The city of Aethelburg was a study in grim contrasts, a place where soaring cathedral spires and gothic clock towers cast cold, elongated shadows over the narrow, cobbled alleyways of its ancient heart. For Jana Jackson, these shadows were simply part of the landscape—the hidden places where the truth often resided.
Jana did not operate out of a brightly lit police station. She worked from a dimly lit office above a quiet tailor shop on a side street, her specialty being the cases the constabulary dismissed or mislabeled. She hunted for the human element in every tragedy, the overlooked motivation, the whisper in the dark that explained the scream.
Her office was her command center, smelling faintly of pipe smoke and damp paper. Its walls were covered in pinned-up maps drawn in ink, notes scribbled on heavy card stock, and newspaper clippings that yellowed under the single, hooded lamp on her desk. She lived on lukewarm tea, a relentless focus, and the grim satisfaction of uncovering the lies that smothered justice.
The morning had started typically—a delicate balancing of ledgers for a contested inheritance case and a deep-dive into the shaky alibi of a suspected warehouse arsonist.
This fragile calm was shattered not by a scream, but by the quiet, insistent knock on her frosted glass door. A boy from the telegraph office stood there, rain dripping from his cap, holding an envelope sealed with an official-looking wax stamp. The subject line, handwritten in a spidery script, was chillingly simple: "Case File 345 - Urgent."
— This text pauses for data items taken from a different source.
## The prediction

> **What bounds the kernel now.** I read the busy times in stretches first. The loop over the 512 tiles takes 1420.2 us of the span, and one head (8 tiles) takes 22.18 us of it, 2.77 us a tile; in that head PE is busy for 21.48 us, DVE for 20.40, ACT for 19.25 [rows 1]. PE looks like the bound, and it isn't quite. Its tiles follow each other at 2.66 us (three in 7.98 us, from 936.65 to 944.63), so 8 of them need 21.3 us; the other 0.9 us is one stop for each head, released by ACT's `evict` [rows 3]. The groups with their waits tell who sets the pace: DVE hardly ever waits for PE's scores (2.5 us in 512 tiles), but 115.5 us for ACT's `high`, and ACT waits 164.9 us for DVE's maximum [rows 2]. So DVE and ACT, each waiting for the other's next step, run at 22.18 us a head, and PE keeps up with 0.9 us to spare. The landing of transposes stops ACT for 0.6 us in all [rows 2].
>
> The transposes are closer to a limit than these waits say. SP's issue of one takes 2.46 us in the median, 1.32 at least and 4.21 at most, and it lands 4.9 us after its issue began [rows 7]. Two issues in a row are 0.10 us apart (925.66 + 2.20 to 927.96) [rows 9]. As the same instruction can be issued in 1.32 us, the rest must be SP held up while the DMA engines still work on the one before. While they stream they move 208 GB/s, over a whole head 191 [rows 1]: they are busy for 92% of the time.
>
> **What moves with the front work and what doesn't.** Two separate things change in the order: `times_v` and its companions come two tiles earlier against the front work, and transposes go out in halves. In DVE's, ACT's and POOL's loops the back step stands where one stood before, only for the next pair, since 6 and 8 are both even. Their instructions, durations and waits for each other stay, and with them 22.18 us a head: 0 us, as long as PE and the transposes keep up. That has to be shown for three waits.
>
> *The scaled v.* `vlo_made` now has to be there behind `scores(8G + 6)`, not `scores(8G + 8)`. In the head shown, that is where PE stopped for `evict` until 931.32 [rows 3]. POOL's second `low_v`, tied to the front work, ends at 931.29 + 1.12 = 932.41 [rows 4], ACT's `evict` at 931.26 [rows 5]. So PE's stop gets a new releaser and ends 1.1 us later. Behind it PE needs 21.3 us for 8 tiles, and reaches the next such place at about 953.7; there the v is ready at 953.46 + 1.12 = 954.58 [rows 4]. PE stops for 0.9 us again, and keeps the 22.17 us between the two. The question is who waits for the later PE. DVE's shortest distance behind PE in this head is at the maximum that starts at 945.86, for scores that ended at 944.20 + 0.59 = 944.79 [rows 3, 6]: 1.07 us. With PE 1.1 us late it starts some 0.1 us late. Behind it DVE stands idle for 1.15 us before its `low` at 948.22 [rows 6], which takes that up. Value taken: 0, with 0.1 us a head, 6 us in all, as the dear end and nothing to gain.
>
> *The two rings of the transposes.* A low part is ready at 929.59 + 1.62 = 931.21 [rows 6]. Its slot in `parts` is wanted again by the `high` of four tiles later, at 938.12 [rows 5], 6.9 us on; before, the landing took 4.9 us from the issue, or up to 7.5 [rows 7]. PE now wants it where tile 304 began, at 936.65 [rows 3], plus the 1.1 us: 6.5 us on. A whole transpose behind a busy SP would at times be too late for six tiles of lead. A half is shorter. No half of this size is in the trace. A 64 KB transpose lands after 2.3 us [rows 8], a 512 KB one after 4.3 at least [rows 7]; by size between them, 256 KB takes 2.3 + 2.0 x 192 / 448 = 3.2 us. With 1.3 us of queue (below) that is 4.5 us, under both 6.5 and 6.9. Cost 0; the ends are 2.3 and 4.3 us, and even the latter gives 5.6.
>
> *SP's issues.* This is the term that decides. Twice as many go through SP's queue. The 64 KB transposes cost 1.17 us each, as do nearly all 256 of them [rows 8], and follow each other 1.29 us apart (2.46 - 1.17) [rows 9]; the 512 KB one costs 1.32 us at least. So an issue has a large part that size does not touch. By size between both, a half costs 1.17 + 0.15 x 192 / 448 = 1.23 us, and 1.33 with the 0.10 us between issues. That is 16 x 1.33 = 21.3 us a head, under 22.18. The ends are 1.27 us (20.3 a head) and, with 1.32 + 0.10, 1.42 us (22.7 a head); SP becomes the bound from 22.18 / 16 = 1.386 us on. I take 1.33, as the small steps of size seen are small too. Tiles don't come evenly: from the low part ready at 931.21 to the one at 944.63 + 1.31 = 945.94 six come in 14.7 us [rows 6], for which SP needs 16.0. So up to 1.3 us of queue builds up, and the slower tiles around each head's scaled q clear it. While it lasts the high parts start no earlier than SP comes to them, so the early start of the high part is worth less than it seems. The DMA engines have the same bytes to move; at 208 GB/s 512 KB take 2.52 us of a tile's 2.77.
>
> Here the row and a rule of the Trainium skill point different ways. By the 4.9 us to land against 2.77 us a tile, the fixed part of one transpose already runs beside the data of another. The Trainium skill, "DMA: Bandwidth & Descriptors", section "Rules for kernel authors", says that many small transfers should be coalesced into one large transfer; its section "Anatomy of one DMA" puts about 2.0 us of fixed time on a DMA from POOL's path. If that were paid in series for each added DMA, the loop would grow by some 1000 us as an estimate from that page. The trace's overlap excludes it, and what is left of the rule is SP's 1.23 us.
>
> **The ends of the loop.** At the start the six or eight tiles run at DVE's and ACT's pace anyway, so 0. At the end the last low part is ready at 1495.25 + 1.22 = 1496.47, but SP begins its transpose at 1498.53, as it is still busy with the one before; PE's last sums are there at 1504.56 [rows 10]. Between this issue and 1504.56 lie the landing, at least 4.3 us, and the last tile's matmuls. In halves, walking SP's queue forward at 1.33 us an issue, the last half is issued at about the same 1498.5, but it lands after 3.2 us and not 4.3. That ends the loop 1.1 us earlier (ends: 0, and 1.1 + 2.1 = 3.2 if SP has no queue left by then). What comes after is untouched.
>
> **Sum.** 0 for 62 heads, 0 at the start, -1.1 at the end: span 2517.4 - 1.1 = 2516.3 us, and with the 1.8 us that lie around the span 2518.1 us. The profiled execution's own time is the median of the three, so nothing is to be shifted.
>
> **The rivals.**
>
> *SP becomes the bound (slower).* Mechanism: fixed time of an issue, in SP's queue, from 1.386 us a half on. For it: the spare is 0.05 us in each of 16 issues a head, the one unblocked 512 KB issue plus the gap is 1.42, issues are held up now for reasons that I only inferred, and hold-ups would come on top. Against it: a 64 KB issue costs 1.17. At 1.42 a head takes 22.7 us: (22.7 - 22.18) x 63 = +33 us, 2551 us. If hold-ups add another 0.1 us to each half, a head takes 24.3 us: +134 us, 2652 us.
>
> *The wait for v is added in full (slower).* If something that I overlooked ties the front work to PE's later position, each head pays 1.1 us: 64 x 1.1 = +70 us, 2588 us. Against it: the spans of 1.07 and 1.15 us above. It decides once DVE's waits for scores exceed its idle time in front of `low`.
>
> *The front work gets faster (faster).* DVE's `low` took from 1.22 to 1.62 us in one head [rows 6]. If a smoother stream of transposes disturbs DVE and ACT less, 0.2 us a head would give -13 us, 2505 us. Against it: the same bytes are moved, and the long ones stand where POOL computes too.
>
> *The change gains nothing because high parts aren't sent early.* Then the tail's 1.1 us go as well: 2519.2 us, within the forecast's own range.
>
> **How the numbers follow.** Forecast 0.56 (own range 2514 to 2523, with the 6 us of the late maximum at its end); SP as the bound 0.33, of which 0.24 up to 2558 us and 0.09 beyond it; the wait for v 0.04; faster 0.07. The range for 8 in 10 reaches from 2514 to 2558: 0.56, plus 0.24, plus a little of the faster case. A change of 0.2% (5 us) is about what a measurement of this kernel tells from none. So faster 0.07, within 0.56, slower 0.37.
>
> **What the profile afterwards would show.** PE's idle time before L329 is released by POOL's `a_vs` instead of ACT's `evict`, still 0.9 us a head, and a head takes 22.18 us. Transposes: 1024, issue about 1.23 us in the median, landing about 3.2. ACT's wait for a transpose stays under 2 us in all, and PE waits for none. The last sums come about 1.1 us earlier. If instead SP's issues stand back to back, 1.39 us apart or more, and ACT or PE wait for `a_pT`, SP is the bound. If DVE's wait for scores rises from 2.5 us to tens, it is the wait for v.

She signed the receipt, dismissed the boy, and carefully broke the seal. The document inside was a carbon copy of a confidential police ledger entry.
...Case ID: M-ABPD-2025-0345...
...Victim: Dowman, Mark...
...Date of Death: Last night...
...Location: Dowman Industries CEO’s Private Suite, Aethelburg Financial District...
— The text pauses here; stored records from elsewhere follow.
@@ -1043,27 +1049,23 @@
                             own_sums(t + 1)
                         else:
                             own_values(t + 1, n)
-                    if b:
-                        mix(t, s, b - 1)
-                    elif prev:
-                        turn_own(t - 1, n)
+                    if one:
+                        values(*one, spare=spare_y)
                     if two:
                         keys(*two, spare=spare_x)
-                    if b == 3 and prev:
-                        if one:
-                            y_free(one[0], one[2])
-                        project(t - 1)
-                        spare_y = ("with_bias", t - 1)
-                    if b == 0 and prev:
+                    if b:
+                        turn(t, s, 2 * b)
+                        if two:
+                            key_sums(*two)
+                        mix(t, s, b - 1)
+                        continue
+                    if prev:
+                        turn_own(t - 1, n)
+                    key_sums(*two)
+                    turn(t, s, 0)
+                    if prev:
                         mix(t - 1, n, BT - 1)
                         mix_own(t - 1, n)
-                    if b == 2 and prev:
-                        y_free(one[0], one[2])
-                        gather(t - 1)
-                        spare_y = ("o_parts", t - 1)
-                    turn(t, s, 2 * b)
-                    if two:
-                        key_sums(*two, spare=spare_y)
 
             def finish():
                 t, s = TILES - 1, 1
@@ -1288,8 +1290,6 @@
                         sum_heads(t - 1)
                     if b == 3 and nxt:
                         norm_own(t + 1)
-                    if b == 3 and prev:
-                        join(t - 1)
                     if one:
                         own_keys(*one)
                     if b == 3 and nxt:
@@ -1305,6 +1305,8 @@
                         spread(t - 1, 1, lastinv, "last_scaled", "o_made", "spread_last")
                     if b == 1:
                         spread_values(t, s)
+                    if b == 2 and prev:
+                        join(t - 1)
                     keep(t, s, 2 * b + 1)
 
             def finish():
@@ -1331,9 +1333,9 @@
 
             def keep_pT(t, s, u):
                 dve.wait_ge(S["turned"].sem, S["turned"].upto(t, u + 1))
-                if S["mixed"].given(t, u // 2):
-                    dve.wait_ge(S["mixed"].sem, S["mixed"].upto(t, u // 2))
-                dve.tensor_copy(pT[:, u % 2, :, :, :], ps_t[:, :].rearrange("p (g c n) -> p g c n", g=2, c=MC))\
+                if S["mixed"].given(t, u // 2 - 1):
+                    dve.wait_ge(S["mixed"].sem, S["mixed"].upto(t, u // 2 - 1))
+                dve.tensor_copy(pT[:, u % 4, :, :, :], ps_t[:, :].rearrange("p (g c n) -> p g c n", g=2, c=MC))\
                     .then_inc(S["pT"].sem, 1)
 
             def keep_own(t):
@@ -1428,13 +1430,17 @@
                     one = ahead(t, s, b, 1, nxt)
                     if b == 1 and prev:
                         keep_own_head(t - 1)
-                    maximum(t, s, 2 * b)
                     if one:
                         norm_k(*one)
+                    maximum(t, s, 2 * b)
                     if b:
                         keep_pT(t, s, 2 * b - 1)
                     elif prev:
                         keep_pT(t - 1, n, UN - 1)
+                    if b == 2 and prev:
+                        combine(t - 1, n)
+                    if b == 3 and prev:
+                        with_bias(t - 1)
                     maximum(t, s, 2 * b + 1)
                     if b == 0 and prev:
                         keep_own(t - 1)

Preliminary Cause: Homicide – Single gunshot wound.
The name hit her like a physical blow. Mark Dowman.
The paper rattled slightly in her grip. Mark.
It had been precisely three weeks and four days since she last saw him. Their break-up had been a brutal, necessary thing—an electric, passionate romance, yes, but one constantly sabotaged by the volatile, arrogant core of the man who ran a multi-million-dollar jewelry company like a personal fiefdom. Dowman Jewels was his empire, and he was its self-proclaimed tyrant. He was beautiful, brilliant, and, ultimately, an asshole. The way he could switch from intimate, dark affection to cold, condescending dismissal had finally broken her.
We have to break up. That simple, wrenching phrase had been the culmination of weeks of agonizing fights and desperate, tender reconciliations. It was an inevitability they both knew, yet fought with every fiber of their entwined lives. The official cut had been clean, but the wound was still raw.
Now, he was dead. Homicide.
Jana stared at the ledger entry. The man who used his wealth and power as a shield was now reduced to a line of grim text on official stationery.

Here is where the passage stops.